───── INPUT ─────

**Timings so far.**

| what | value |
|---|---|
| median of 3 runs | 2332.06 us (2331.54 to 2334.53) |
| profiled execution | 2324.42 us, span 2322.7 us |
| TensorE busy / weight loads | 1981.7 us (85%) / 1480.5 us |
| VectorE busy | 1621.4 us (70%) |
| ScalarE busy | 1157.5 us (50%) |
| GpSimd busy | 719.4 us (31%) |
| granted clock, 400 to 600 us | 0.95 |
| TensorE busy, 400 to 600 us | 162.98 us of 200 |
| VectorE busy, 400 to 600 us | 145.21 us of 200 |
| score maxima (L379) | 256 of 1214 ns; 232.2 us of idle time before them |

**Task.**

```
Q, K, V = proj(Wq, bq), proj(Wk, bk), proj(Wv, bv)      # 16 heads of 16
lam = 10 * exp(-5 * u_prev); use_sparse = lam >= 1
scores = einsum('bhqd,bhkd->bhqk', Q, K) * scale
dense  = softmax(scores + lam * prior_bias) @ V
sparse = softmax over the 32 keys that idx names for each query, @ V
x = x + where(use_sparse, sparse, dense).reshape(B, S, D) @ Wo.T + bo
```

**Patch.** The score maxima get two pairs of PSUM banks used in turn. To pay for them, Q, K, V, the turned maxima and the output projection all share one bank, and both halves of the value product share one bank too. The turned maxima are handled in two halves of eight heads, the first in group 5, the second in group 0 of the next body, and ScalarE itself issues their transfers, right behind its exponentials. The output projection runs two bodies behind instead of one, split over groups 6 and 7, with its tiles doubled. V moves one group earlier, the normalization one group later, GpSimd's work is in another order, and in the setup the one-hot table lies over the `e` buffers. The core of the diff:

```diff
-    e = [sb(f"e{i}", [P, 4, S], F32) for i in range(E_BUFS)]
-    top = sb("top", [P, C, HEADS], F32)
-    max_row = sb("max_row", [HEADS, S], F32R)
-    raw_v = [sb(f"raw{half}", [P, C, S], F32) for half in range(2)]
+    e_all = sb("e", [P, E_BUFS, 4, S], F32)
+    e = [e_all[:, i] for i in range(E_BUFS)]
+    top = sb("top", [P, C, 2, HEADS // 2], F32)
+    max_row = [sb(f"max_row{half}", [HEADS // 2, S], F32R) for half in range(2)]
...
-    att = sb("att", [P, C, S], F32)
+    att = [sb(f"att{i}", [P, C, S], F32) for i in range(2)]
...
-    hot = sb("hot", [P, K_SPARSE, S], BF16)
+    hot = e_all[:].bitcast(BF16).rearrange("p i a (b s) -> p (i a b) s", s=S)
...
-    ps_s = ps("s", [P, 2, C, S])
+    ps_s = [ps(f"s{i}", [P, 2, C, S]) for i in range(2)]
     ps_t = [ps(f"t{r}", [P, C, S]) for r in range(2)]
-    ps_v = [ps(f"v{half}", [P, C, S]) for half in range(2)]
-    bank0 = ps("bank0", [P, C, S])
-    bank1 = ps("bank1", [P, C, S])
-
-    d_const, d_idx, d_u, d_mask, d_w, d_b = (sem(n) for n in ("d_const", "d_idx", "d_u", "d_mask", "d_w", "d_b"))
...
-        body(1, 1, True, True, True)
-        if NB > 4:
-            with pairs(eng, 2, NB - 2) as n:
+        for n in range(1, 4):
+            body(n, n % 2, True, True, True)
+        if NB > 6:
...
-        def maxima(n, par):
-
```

─────

**WHAT TO WORK ON:** Give the number of lines in the records above that contain "busy", with no other words.

**RESULT FOR THIS EXERCISE:** 6